AC accuracy also plays a large role in determining overall output accuracy. As with DC specifications, many FPGA and processor data sheets also specify maximum tolerable transient deviations from the normal supply range in terms of amplitude and duration. Dynamic shifts in LDO input voltage or load current can cause the output voltage to ring before the internal loop stabilizes. The amplitude and length of this ringing is contingent on a variety of factors, including internal topology, the input capacitor, the output capacitor and slew rate.
Load transient response is usually much more pronounced than that of line transients, especially when sourcing 3A or more. As such, the TPS7A85 data sheet details the load transient response under a variety of conditions. Figure 4 shows the load transient response as a function of output capacitance.

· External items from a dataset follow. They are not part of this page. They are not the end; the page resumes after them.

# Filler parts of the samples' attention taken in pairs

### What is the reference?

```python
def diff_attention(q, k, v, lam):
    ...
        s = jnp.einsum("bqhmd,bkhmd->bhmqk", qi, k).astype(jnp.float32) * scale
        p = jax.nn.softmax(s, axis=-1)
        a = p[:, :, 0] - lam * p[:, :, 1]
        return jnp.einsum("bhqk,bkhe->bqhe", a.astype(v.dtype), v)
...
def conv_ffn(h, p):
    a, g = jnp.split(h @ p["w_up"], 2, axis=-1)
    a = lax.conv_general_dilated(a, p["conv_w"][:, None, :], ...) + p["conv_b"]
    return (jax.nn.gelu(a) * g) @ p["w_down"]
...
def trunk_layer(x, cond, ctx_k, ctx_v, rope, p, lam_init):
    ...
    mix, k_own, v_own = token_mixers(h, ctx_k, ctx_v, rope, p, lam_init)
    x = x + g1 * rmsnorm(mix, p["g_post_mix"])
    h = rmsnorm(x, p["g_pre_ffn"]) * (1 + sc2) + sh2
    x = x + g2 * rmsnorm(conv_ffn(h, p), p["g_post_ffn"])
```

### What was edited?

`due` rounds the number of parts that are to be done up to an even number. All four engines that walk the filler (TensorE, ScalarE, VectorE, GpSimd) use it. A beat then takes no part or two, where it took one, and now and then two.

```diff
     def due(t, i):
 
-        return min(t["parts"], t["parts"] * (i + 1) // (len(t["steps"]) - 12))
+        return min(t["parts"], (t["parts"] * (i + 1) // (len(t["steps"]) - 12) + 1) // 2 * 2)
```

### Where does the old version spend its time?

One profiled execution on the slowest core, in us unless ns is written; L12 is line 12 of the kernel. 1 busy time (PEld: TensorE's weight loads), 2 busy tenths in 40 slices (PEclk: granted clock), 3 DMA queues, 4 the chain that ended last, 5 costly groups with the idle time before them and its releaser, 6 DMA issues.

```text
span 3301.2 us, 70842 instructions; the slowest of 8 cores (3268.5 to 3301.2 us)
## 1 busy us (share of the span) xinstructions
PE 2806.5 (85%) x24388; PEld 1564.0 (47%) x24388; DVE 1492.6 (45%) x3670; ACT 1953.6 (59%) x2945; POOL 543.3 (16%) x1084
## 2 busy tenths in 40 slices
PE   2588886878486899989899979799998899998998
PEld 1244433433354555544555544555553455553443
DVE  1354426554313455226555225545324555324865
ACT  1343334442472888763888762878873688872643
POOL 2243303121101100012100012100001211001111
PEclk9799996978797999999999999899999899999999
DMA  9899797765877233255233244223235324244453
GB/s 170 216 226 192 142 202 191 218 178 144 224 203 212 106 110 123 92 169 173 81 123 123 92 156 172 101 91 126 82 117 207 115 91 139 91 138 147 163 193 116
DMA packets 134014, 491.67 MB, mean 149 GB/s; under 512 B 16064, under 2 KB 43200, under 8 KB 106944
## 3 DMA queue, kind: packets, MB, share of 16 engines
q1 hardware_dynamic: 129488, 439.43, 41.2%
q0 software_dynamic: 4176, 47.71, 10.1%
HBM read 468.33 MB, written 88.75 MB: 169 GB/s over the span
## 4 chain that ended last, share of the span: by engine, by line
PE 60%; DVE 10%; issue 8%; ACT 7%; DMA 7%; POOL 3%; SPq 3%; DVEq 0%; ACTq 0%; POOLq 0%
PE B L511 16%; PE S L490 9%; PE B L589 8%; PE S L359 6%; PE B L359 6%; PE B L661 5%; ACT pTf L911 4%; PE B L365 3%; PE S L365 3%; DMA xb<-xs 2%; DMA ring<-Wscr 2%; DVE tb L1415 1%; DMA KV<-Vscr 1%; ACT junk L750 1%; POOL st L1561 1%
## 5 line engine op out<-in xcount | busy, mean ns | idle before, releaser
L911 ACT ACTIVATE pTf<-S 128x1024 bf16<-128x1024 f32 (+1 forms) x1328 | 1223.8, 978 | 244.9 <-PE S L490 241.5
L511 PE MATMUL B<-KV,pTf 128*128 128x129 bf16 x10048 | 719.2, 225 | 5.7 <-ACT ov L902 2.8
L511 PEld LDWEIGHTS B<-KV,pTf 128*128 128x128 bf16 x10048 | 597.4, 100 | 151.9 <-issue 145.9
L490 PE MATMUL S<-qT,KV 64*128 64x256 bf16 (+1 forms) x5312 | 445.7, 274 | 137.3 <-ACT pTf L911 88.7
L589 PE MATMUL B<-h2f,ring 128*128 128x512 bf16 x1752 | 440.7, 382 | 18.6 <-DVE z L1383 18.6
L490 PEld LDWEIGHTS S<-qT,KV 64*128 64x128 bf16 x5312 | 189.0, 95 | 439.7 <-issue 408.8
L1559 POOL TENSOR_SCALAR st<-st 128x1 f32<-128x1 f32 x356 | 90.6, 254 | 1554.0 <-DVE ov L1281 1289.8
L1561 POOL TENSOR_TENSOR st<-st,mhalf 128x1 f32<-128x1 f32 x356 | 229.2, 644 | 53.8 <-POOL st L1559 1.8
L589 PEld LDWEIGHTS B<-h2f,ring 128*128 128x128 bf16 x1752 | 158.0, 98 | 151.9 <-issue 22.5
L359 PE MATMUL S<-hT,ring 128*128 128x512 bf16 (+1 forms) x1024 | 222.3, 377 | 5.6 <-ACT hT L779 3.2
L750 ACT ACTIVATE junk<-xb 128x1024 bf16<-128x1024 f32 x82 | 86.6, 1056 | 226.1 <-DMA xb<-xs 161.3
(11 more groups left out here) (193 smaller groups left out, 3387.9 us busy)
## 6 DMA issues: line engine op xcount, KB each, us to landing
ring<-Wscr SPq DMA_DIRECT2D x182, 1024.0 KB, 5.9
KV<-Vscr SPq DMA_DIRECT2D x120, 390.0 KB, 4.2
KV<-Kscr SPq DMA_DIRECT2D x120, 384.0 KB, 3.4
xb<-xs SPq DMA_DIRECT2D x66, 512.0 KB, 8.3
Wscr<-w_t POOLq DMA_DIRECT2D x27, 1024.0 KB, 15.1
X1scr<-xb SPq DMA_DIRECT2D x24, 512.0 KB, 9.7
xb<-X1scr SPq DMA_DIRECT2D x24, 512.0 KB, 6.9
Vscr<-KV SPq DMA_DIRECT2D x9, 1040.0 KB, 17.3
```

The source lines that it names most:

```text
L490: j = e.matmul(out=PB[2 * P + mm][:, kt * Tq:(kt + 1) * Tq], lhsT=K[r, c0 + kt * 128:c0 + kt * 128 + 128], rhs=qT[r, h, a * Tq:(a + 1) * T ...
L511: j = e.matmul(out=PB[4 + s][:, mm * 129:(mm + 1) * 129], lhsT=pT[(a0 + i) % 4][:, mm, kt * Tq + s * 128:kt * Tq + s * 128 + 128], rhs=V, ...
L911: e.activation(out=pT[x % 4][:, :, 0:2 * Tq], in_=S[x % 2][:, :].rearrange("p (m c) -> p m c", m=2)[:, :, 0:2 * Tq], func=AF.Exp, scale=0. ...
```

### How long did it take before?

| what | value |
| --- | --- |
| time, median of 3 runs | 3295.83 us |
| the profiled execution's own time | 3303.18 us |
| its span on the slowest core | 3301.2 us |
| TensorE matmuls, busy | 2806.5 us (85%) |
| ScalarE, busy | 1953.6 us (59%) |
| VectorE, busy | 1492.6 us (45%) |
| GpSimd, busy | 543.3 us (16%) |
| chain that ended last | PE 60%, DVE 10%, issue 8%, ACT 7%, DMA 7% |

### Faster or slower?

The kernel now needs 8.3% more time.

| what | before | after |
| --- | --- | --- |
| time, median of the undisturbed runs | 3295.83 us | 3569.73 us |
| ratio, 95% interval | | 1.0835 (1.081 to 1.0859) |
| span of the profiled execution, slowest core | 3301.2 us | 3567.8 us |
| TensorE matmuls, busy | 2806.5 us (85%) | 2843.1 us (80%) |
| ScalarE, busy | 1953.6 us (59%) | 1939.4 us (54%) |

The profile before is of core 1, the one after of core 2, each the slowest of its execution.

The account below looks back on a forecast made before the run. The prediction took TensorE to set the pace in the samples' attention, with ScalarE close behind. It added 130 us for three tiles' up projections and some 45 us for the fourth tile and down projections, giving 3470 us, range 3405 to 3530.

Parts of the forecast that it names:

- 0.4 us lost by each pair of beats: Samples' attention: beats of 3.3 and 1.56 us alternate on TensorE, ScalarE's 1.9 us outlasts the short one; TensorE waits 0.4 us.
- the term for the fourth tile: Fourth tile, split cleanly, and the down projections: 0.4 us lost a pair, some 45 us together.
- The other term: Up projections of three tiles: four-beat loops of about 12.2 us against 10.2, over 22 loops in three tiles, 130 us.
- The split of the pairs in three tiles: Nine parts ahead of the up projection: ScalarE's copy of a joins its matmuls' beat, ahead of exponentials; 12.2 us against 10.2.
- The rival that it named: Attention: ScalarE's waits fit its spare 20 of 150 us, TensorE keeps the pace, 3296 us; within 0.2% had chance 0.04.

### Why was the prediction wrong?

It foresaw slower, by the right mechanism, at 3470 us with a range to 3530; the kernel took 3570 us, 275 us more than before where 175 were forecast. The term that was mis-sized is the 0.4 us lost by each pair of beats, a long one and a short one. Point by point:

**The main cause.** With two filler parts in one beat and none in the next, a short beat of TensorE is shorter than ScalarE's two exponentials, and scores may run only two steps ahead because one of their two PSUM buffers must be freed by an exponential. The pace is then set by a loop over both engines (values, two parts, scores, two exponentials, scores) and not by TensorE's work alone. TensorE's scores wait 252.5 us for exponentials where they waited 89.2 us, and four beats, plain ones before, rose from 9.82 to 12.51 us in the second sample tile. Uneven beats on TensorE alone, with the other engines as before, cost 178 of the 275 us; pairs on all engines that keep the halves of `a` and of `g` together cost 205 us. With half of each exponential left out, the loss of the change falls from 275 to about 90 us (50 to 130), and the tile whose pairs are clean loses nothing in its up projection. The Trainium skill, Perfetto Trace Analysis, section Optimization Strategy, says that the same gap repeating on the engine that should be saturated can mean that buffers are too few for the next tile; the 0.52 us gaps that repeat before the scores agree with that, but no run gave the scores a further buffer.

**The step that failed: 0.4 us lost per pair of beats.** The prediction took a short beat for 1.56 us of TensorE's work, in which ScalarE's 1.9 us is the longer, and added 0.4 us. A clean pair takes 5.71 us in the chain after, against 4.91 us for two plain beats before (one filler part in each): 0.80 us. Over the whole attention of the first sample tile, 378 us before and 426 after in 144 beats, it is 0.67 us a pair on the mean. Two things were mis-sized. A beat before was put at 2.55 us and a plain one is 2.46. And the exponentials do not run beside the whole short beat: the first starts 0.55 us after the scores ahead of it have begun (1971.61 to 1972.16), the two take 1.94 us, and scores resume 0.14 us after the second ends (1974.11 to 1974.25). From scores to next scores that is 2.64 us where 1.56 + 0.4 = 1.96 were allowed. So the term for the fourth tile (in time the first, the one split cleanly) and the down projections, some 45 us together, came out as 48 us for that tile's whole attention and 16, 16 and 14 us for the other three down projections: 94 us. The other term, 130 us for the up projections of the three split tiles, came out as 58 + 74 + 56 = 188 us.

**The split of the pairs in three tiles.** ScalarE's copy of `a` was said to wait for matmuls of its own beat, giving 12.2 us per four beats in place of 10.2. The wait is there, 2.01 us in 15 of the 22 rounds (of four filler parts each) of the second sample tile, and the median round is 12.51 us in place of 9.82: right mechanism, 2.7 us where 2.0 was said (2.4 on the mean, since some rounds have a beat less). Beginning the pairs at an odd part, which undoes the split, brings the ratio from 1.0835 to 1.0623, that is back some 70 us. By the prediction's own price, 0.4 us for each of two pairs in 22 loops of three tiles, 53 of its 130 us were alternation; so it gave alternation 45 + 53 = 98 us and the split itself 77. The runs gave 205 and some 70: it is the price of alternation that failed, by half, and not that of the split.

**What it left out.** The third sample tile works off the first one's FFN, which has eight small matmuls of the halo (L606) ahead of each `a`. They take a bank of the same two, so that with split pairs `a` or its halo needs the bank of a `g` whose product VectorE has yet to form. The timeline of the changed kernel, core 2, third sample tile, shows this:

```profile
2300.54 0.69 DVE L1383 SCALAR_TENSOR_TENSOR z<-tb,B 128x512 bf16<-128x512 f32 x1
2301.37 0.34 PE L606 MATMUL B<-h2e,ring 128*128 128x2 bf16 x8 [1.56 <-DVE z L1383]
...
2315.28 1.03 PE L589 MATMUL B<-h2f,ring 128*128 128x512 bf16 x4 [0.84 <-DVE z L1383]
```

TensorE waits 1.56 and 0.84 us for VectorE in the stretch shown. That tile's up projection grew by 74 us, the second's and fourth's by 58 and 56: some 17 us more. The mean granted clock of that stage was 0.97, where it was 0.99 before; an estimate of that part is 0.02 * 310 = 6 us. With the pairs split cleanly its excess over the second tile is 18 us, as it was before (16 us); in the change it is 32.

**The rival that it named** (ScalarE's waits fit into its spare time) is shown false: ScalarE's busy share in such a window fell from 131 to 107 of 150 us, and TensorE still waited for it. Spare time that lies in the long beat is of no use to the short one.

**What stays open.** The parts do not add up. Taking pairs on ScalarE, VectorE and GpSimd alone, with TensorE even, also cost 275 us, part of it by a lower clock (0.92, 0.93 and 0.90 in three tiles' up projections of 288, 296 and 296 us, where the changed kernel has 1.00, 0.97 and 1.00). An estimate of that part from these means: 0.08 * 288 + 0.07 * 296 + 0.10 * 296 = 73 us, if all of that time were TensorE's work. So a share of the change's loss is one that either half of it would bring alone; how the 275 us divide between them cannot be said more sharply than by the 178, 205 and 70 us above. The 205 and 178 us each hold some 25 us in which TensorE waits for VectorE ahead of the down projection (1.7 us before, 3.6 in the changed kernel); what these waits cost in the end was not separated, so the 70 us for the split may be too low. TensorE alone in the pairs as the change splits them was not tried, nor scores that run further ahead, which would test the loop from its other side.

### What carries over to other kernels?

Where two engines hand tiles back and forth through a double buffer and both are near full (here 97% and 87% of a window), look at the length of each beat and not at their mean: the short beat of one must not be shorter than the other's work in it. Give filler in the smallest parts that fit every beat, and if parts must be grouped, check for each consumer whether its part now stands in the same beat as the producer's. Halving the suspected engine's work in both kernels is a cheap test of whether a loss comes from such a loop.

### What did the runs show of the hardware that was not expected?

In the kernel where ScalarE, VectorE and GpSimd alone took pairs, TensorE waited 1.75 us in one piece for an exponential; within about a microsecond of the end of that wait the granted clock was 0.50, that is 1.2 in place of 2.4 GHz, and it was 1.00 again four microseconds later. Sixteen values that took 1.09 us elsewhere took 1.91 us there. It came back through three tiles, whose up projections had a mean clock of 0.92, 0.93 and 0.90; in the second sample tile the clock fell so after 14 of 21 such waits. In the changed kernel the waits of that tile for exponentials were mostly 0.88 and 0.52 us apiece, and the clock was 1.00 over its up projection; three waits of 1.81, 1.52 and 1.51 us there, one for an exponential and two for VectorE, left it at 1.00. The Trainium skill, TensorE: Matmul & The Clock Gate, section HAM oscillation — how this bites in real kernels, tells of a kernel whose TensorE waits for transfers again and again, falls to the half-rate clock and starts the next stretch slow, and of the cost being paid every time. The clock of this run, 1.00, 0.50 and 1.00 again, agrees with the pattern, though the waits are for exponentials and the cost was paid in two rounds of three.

Figure 4: Load transient response vs. output capacitance
As shown in Figure 4, increasing output capacitance helps dampen the amplitude of the ringing, which is necessary to prevent the output from deviating outside the permitted supply-voltage range of a given FPGA or processor. Of course, adding bulk output capacitance also takes up coveted space on a printed circuit board (PCB). The TPS7A84 and TPS7A85 ease this dilemma by having a wide-bandwidth control loop that responds quickly to dynamic load changes. As such, you can mute ringing with less output capacitance. The result is a solution size that is much more compact – the TPS7A85 is only 3.5mm by 3.5mm, after all.
Putting it all together
Meeting the tight supply-voltage requirements of FPGAs and processors requires that you consider both DC and AC conditions. Performance LDOs have the ability to maintain DC accuracy of 1% or better across a variety of conditions. These LDOs also feature the excellent transient response necessary to subdue ringing associated with quick load changes. By combining these two advantages with the ability to filter switching noise, the TPS7A84 and TPS7A85 represent two solutions that can put your mind at rest when constructing a power scheme.